Repeatable build for Lambda Layers in monorepo with Yarn Workspaces

Question

I have pretty big monorepo, managed solely by Yarn Workspaces (no Lerna). One of the packages ("workspaces") contains a set of 3rd party NodeJS packages that we use as a shared layer for our Lambda functions, collected as dependencies in package.json of this package. Build script for this package is supposed to collect all dependencies in a zip file that will be later published by Terraform. Unfortunately, Yarn cannot build single workspace from the monorepo, so we have to use NPM directly.

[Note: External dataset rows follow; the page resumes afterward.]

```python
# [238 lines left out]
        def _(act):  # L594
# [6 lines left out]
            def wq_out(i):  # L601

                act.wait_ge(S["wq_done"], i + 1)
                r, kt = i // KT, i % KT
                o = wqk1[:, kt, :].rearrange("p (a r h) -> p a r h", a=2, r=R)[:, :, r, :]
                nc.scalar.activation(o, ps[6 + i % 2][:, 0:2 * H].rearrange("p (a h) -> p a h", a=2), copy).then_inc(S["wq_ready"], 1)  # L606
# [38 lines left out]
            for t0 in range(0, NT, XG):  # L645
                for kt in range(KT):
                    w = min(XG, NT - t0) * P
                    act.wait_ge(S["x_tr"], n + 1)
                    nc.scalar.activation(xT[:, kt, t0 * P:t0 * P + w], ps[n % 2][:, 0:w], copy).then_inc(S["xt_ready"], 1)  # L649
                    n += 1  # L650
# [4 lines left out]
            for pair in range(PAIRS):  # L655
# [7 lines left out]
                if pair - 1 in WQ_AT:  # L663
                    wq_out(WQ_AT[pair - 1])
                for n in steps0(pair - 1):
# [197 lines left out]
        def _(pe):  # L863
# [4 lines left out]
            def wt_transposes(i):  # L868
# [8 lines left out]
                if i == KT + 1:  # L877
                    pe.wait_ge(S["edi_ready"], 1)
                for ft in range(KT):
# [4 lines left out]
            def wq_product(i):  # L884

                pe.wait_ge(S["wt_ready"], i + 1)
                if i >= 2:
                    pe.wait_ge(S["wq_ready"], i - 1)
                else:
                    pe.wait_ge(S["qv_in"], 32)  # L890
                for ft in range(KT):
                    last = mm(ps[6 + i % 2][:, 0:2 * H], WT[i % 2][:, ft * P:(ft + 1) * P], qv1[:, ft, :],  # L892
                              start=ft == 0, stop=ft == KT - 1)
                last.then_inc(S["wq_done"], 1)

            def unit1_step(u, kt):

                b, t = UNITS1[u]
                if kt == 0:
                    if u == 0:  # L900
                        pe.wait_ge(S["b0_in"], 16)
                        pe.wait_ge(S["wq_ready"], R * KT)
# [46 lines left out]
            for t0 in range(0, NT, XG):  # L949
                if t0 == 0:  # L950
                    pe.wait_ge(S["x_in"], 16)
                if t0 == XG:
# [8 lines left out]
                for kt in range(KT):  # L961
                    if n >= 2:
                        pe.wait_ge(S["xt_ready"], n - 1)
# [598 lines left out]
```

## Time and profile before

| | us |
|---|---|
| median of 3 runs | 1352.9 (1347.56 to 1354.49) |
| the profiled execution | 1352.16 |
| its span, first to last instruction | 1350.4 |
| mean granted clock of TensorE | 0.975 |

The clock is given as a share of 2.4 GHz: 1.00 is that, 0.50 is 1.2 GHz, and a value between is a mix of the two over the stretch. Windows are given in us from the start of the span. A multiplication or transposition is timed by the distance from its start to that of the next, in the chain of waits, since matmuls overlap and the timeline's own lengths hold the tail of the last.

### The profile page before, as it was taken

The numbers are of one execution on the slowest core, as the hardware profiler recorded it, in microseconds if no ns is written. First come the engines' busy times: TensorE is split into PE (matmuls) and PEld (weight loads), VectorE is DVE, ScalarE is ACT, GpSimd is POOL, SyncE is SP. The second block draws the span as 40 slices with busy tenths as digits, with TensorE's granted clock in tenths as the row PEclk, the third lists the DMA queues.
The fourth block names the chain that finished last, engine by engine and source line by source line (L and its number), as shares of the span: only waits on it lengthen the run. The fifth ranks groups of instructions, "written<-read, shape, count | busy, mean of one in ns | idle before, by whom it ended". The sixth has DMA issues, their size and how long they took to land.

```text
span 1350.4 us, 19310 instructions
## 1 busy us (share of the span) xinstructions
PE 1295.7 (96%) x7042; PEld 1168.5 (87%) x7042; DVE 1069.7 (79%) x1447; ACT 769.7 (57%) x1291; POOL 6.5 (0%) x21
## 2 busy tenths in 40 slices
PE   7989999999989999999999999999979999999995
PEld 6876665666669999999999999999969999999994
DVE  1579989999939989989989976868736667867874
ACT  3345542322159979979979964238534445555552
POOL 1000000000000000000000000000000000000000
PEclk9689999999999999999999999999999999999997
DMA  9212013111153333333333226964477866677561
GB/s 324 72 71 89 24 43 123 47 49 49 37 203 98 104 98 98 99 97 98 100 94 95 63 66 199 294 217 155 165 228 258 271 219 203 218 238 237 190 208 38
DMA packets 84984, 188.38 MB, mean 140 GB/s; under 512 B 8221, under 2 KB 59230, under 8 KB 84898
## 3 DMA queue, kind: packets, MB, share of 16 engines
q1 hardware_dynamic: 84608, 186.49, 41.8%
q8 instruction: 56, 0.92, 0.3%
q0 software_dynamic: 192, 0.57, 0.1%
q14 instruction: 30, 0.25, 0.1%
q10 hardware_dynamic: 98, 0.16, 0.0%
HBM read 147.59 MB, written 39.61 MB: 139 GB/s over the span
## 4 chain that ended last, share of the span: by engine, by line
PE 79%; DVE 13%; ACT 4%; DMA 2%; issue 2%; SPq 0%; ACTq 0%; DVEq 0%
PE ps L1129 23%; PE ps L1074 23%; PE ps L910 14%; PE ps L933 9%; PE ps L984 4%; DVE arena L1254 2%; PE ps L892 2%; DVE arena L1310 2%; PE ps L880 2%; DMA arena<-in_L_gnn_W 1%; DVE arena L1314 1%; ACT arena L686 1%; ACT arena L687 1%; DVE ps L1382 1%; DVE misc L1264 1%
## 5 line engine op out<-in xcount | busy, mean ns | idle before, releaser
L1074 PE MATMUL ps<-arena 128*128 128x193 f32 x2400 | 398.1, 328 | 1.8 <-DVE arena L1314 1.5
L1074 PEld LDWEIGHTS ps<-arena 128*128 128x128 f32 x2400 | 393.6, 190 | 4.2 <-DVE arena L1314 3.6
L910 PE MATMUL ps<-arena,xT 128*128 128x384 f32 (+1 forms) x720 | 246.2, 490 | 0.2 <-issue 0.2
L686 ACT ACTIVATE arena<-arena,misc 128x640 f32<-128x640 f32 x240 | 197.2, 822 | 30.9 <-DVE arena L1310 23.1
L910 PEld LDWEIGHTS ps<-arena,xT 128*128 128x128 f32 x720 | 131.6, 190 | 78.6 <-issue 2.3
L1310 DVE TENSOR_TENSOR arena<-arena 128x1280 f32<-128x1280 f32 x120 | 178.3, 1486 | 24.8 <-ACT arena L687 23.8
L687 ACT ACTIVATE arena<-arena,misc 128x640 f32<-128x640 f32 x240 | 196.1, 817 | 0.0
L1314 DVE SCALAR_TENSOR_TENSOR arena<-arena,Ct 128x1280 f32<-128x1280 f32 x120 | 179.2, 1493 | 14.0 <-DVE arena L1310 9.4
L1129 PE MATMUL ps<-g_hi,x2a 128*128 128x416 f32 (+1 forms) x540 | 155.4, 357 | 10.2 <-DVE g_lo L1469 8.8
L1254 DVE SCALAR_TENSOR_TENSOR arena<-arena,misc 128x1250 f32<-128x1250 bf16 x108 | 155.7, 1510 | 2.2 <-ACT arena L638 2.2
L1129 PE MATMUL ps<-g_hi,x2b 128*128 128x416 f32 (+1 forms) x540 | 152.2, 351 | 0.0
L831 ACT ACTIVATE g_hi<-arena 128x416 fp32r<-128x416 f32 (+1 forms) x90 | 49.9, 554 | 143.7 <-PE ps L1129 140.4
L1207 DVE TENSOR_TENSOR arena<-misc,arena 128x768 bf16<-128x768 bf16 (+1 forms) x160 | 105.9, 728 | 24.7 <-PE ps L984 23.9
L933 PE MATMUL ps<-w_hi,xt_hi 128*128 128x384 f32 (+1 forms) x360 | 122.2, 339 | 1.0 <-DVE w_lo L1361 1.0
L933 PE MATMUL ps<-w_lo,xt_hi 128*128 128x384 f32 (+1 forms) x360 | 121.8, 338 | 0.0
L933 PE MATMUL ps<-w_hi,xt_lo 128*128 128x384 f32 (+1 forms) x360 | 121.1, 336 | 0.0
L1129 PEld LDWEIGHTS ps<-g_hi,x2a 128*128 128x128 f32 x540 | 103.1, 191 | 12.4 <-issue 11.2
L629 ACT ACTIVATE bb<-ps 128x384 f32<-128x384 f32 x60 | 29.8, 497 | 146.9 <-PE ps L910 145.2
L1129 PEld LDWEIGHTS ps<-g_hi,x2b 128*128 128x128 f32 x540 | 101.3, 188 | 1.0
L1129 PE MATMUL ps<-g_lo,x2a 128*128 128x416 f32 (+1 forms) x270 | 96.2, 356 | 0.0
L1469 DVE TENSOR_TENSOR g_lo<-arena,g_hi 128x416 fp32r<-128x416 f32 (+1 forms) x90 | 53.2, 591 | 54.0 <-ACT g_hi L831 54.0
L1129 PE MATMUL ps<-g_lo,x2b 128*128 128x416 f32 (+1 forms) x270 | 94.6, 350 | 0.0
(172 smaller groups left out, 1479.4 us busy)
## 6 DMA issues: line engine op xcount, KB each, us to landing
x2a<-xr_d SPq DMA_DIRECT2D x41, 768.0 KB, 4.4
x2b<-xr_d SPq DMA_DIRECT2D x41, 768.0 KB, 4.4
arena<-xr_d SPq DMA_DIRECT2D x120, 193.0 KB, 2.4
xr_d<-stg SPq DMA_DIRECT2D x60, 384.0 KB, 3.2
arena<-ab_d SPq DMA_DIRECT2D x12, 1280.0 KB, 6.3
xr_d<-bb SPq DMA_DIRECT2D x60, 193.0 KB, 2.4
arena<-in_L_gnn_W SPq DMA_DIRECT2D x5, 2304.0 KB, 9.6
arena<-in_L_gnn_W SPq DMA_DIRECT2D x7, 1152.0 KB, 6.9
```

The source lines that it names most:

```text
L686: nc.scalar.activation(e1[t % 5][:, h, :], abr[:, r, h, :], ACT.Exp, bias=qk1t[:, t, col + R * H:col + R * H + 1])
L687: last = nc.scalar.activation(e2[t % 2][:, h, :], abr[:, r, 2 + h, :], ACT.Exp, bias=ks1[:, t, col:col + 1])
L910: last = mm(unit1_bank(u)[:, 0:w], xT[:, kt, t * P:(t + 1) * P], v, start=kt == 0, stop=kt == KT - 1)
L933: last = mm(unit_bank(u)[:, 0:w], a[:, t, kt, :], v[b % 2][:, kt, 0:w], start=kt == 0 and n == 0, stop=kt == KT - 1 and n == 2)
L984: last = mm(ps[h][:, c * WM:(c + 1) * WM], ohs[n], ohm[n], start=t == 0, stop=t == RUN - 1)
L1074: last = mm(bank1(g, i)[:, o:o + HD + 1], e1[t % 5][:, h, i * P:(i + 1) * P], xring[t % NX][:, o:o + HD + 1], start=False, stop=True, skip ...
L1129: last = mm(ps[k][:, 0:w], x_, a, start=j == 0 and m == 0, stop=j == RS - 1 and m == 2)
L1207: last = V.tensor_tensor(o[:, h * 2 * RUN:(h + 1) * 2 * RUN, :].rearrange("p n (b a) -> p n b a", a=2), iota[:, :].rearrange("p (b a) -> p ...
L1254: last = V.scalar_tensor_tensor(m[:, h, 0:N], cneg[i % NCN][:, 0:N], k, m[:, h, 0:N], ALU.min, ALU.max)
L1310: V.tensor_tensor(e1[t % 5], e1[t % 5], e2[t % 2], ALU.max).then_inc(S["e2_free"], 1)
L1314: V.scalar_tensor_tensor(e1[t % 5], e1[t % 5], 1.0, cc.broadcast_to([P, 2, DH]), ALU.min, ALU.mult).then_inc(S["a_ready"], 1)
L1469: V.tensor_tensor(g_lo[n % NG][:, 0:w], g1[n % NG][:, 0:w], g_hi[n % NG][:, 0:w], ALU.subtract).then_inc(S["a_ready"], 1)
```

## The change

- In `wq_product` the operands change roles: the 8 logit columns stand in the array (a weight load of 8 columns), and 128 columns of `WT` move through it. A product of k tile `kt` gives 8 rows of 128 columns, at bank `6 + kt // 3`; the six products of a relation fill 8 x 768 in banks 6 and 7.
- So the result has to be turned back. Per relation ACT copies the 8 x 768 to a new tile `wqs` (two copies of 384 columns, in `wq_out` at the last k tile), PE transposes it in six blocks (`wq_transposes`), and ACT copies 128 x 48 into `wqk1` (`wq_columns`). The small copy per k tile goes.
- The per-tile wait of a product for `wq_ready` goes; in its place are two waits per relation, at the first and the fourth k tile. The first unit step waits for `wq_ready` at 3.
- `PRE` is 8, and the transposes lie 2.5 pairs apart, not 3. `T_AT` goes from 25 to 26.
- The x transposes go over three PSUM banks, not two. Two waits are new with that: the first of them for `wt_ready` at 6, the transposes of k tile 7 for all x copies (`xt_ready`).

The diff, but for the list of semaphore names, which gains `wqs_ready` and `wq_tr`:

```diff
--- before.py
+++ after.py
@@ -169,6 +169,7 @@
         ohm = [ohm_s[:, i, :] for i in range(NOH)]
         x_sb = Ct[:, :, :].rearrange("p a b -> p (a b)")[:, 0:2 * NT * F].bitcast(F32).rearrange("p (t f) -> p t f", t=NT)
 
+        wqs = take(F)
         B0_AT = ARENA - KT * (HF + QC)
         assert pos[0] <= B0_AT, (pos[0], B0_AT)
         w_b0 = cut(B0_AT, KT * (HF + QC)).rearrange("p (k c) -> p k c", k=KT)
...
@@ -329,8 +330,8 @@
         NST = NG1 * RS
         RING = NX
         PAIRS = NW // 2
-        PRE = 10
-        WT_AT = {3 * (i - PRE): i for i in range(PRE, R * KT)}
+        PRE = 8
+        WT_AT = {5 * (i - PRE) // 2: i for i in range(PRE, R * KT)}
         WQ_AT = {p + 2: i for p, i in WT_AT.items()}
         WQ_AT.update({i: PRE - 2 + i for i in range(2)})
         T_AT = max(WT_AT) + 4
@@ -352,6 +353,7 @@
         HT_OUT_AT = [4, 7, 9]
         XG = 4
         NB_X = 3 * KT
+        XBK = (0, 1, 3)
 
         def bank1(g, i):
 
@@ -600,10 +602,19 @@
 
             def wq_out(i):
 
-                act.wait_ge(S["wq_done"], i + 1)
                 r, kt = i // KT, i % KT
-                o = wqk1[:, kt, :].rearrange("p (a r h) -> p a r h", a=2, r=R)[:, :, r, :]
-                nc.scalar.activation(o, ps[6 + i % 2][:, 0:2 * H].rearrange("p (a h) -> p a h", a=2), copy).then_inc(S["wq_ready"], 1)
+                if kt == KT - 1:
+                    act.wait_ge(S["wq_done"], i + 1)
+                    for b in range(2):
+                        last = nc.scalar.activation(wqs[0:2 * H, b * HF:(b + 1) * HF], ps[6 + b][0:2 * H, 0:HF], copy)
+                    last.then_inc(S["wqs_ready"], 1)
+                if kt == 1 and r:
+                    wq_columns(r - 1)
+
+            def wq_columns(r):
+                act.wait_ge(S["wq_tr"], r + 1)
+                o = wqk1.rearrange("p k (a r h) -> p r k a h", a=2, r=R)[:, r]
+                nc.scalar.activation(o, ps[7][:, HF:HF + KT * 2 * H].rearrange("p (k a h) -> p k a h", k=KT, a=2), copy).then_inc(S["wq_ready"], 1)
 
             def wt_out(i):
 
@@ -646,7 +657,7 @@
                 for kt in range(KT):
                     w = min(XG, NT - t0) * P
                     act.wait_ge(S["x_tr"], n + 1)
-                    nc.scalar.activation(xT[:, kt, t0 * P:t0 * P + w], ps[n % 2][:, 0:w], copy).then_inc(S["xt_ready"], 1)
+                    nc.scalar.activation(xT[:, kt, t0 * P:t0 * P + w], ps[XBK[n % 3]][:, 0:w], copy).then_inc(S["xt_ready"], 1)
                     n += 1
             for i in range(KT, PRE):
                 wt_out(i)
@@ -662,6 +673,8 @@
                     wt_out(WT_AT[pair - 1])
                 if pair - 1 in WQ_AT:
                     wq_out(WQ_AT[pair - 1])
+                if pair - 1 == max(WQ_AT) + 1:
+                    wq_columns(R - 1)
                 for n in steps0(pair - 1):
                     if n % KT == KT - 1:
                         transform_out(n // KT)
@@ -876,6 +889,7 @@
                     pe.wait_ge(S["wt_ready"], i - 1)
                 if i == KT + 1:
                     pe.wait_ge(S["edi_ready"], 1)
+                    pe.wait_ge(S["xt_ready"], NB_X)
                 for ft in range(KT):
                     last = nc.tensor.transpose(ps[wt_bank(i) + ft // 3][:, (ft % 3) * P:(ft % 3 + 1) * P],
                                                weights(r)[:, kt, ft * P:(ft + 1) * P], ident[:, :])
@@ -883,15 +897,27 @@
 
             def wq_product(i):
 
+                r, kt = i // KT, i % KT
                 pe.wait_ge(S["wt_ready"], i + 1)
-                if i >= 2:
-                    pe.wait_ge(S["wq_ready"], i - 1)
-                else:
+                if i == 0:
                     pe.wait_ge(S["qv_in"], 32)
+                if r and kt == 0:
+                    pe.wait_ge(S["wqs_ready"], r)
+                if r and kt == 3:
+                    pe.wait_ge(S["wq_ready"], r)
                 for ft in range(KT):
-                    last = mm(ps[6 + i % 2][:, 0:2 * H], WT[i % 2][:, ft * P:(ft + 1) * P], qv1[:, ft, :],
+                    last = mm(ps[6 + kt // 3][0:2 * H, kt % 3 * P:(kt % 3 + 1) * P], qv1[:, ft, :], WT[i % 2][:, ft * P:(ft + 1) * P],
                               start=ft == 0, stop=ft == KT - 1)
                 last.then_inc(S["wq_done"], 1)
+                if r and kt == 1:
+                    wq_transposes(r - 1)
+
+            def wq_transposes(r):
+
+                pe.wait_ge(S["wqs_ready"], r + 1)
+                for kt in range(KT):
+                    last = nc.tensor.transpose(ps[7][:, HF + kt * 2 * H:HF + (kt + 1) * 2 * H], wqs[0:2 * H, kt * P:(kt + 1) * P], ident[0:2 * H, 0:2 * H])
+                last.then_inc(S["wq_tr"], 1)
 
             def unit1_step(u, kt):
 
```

Currently we do roughly the following -

1. copy package.json to a build folder
2. run npm install --production in this folder
3. zip the resulting node_modules tree

My main problem with this approach (besides mixing the build tools) is that the build is not repeatable - each time we run npm install we may get newer compatible version of any dependent package, since the version is "locked" by Yarn in the top-level yarn.lock file and NPM (obviously) is not aware about it.

I'm pretty sure we are not alone in this boat. Are there any better approaches available?

Answer 1

It appears that while Yarn hoists all the dependencies to the node_modules of the top-level workspace, you can explicitly opt-out from this behavior for some dependencies - or, in my case, for all dependencies of the given workspace.

Yarn Workspaces configuration before:

"workspaces": [
  "packages/*"
]

Yarn Workspaces configuration after the change, assuming Lambda Layer dependencies are collected under common-lambda workspace:

"workspaces": {
  "packages": [
    "packages/*"
  ],
  "nohoist": [
    "common-lambda/**"
  ]
}

After this change packages/common-lambda/node_modules will contain proper versions of all the dependencies to be packaged as Lambda Layer.

Note that nohoist array should contain workspace name (including namespace where applicable) and not workspace folder.